After moving, one should review estate planning documents

by | Aug 7, 2014 | Estate Planning |

When moving from one state to another, it’s wise to have estate planning documents checked for compliance with the new state’s laws. Although most of those estate planning documents should remain effective in a move, it’s nonetheless prudent to have everything reviewed in the context of the procedures and laws in the new state. The old saying, “When in Rome do as the Romans do,” may actually make some sense in this situation. Therefore, if the move is to Texas, it’s recommended to find out how it’s done here.

For example, the format and legal references in many documents, such as a living will, are usually written and phrased according to each state’s preferences and laws. Although this will probably not affect the legality of one’s living will from another state, it may cause confusion and result in a waste of time at some inauspicious future time. Furthermore, there are different legal requirements from state to state for such documents.

For example, witnesses to a living will may be required in one state and not in another. Again, with such twists, it’s more prudent to conform your documents to the new state’s protocol. The same state-to-state phenomenon may apply to one’s last will and testament.

Each state has its own laundry list of things that must be done to make the document legal. That doesn’t mean that a will from another state won’t be honored. Nonetheless, it makes little sense to not have one’s estate planning documents brought into compliance with the new home jurisdiction.

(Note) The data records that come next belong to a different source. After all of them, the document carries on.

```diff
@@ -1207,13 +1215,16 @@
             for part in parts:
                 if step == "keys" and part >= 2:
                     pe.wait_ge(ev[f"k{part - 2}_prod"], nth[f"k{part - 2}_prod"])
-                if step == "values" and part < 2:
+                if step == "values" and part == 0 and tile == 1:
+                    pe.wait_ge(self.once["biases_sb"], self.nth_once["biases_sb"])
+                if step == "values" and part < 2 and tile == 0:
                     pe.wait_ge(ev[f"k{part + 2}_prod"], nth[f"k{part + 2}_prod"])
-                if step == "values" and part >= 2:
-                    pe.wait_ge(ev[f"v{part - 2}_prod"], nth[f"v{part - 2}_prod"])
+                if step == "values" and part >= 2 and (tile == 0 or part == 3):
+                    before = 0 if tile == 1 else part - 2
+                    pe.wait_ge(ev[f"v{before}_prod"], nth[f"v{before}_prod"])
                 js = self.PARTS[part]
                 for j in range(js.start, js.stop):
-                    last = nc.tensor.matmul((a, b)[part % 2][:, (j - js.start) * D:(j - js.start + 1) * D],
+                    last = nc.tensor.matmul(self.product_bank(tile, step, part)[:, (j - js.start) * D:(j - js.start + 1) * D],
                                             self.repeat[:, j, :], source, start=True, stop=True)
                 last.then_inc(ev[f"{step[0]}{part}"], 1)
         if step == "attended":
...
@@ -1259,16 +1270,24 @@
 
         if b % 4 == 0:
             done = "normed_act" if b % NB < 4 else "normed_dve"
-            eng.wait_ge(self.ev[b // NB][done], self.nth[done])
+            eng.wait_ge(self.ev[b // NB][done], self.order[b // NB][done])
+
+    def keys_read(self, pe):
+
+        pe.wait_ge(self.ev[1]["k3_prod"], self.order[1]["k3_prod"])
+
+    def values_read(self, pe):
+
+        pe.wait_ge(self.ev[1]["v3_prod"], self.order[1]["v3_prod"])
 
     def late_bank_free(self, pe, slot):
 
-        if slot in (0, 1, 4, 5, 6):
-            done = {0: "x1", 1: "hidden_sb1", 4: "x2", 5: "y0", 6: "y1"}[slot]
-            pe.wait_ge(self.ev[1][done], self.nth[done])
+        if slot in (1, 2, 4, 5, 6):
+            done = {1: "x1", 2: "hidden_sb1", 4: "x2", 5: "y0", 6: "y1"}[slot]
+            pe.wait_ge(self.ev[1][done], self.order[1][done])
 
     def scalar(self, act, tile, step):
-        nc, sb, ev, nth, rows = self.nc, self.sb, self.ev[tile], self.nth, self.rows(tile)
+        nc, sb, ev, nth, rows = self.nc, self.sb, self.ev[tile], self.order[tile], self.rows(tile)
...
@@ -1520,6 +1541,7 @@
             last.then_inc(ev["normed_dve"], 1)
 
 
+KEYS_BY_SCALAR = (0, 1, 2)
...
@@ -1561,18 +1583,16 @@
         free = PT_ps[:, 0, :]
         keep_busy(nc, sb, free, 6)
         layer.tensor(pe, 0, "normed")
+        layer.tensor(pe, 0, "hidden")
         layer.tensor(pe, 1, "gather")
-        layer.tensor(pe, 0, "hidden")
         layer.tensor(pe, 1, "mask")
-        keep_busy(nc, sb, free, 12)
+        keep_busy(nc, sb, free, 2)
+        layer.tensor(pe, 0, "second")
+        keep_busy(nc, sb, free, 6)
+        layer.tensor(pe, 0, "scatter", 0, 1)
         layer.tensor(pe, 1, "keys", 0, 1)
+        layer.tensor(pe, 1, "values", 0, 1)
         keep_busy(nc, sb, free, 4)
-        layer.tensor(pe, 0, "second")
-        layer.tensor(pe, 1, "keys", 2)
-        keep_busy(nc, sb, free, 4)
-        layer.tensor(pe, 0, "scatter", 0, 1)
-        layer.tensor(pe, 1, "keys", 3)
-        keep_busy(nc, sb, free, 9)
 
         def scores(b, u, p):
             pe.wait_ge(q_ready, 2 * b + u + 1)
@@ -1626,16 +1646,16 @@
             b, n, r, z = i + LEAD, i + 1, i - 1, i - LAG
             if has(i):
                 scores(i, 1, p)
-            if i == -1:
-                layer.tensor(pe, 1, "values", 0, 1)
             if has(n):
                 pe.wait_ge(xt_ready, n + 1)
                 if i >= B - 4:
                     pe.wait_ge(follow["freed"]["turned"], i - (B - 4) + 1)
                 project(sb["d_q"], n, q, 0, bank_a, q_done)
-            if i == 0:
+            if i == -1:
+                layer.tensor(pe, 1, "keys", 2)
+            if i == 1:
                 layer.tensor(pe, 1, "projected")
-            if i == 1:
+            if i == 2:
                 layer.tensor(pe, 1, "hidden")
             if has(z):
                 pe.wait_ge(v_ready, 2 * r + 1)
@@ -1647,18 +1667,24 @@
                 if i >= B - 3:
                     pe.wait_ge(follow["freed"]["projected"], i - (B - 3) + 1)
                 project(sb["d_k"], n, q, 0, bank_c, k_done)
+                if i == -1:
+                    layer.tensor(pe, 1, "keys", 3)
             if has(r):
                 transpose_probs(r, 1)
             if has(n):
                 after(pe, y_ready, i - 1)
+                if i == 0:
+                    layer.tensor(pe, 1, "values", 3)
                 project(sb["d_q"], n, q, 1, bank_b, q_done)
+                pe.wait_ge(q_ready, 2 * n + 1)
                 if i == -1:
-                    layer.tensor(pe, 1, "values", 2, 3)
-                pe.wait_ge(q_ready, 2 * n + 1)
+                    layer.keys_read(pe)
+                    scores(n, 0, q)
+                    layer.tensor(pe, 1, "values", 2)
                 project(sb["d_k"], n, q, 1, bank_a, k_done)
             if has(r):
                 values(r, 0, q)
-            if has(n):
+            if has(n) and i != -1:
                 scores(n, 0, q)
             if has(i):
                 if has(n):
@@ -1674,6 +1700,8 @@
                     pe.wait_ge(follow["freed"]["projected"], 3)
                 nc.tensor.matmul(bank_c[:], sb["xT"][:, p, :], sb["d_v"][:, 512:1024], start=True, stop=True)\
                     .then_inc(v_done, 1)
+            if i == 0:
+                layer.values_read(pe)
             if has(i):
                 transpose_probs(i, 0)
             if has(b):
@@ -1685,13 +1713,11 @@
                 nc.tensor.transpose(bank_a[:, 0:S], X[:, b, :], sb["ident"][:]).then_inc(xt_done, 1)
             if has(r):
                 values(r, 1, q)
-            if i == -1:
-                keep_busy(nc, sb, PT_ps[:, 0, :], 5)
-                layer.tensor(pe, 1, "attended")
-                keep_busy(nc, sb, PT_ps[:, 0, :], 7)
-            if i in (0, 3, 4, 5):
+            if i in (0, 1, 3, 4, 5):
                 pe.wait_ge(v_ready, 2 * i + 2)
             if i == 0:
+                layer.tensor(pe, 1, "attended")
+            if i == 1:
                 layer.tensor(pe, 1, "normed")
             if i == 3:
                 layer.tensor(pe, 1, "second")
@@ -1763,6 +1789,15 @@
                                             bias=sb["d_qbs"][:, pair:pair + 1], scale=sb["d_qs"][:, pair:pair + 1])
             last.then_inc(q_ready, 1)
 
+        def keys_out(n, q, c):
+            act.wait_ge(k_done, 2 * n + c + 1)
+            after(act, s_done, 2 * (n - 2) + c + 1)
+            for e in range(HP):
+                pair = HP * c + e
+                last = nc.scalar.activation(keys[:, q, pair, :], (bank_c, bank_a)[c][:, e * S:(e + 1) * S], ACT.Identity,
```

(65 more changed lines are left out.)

There are other things to watch out for as well. Thus, if a couple moves from a non-community property state to a community property state like Texas, there are nuances of law with respect to estate planning that only an experienced practitioner in the new state will be able to appreciate and correct. If one’s move coincides with the three-to-five-year period for periodic review of all documents, it will be a doubly opportune time to engage in the review process.